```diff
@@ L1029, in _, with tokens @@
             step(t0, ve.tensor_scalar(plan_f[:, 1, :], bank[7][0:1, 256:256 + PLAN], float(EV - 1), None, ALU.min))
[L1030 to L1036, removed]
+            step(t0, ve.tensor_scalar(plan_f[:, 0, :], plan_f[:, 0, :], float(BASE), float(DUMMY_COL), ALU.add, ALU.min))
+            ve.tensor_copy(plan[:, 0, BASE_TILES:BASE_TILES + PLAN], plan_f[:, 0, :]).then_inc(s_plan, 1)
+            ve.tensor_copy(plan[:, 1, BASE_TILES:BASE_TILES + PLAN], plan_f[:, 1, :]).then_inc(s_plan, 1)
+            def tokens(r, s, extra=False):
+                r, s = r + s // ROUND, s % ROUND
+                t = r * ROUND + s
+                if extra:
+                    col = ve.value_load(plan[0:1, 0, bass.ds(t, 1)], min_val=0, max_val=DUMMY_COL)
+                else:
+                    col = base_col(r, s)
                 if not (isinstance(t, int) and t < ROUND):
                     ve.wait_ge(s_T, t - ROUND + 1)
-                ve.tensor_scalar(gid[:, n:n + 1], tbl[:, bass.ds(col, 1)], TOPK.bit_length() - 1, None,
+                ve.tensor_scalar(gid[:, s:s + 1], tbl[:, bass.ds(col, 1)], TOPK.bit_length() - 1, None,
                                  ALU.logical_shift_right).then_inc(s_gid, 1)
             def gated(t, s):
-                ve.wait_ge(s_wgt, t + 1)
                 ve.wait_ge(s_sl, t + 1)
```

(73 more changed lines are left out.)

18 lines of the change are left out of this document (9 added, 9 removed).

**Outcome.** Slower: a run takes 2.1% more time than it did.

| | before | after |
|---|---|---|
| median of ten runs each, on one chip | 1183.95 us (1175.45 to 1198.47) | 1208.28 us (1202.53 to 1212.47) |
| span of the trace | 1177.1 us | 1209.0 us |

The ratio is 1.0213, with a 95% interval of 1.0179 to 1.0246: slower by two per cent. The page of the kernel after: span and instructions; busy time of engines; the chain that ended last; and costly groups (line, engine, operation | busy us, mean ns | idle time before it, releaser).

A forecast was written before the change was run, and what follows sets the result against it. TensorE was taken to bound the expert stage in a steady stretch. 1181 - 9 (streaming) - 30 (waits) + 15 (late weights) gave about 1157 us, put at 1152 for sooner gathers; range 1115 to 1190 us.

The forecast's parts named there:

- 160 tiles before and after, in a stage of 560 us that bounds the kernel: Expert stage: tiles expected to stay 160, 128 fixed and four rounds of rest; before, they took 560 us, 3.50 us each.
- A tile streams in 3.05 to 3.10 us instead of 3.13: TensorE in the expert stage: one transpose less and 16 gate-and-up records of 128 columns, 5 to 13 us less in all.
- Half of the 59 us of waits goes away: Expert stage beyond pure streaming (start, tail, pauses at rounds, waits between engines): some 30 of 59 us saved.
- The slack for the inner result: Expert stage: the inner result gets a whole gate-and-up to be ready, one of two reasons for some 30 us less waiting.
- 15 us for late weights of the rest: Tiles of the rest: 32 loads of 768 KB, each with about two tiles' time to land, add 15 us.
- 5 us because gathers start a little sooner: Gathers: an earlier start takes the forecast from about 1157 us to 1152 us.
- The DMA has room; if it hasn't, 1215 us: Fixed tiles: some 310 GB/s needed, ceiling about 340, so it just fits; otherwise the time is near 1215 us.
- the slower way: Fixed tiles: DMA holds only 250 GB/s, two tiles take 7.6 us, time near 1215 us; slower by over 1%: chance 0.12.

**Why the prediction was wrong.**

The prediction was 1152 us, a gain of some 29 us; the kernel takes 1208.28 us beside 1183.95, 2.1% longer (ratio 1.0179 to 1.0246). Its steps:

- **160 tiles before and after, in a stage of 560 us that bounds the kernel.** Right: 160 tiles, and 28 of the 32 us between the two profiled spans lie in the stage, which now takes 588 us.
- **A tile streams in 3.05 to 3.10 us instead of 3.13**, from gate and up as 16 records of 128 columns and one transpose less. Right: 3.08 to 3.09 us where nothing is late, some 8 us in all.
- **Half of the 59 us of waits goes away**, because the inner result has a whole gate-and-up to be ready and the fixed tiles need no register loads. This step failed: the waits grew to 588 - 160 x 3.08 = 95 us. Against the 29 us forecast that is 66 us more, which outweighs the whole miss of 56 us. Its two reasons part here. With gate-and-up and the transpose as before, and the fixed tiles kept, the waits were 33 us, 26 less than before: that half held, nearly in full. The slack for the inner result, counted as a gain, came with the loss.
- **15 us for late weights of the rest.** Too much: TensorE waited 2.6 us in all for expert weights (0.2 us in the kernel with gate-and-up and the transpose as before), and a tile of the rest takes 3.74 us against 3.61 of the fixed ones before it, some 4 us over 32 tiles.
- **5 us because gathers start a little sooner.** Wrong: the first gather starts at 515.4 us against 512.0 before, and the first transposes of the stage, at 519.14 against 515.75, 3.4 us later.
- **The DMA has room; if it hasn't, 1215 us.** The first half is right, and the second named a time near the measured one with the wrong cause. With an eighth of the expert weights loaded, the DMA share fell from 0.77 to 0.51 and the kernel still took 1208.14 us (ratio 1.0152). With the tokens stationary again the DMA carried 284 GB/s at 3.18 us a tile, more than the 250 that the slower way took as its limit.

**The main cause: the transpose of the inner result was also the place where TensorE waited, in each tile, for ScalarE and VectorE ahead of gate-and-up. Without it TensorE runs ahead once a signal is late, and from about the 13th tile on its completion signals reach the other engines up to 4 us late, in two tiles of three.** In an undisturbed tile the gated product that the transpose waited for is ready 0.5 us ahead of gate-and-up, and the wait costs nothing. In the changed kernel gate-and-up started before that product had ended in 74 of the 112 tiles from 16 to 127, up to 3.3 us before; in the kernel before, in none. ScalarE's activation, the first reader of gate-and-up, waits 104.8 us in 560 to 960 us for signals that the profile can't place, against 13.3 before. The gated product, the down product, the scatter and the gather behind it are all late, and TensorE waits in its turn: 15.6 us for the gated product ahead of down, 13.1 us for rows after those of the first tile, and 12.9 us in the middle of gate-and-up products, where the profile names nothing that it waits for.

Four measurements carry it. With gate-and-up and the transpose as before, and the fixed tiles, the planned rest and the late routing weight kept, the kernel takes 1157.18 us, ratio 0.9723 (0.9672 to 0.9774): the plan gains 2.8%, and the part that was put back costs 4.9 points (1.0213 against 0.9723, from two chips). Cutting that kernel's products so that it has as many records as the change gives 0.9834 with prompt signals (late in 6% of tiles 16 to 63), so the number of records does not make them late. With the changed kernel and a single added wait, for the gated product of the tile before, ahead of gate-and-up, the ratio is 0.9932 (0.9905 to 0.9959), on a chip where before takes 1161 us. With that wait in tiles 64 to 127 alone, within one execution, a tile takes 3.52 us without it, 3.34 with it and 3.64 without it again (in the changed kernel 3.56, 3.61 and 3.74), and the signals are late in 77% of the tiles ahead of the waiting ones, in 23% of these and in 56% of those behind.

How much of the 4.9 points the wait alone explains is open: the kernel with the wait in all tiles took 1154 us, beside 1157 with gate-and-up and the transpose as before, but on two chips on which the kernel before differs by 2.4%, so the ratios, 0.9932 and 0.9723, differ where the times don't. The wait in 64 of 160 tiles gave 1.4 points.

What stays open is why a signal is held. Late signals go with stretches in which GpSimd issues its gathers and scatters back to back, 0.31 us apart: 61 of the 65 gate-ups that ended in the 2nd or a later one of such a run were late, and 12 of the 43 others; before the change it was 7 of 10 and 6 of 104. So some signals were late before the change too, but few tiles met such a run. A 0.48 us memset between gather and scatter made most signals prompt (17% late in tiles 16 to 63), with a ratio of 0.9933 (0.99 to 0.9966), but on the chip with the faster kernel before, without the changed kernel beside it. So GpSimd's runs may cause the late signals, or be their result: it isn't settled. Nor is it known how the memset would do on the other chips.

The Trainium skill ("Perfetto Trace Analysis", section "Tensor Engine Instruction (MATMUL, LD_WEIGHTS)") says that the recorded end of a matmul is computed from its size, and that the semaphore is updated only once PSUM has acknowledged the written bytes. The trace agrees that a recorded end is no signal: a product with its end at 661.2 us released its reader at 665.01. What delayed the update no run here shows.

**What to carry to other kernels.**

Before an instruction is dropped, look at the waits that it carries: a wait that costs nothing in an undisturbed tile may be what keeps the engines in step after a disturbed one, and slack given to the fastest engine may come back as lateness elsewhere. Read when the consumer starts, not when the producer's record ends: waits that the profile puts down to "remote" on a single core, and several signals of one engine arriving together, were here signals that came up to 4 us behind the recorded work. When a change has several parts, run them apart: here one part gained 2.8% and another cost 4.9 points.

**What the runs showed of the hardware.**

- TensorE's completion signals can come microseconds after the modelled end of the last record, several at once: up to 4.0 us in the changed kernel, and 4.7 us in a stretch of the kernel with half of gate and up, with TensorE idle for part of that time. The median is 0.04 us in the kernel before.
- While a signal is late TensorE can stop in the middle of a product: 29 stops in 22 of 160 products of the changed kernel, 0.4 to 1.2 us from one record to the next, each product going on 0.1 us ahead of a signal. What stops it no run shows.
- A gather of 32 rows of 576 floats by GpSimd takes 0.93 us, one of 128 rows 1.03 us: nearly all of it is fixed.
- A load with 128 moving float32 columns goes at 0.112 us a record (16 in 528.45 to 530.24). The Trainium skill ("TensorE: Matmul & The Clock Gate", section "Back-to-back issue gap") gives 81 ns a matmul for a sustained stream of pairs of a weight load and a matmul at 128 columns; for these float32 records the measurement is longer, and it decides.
==============================
Assigned task
Where does the word "streaming" occur in the records? Return every line that holds it.

Answer section
A forecast was written before the change was run, and what follows sets the result against it. TensorE was taken to bound the expert stage in a steady stretch. 1181 - 9 (streaming) - 30 (waits) + 15 (late weights) gave about 1157 us, put at 1152 for sooner gathers; range 1115 to 1190 us.
- Half of the 59 us of waits goes away: Expert stage beyond pure streaming (start, tail, pauses at rounds, waits between engines): some 30 of 59 us saved.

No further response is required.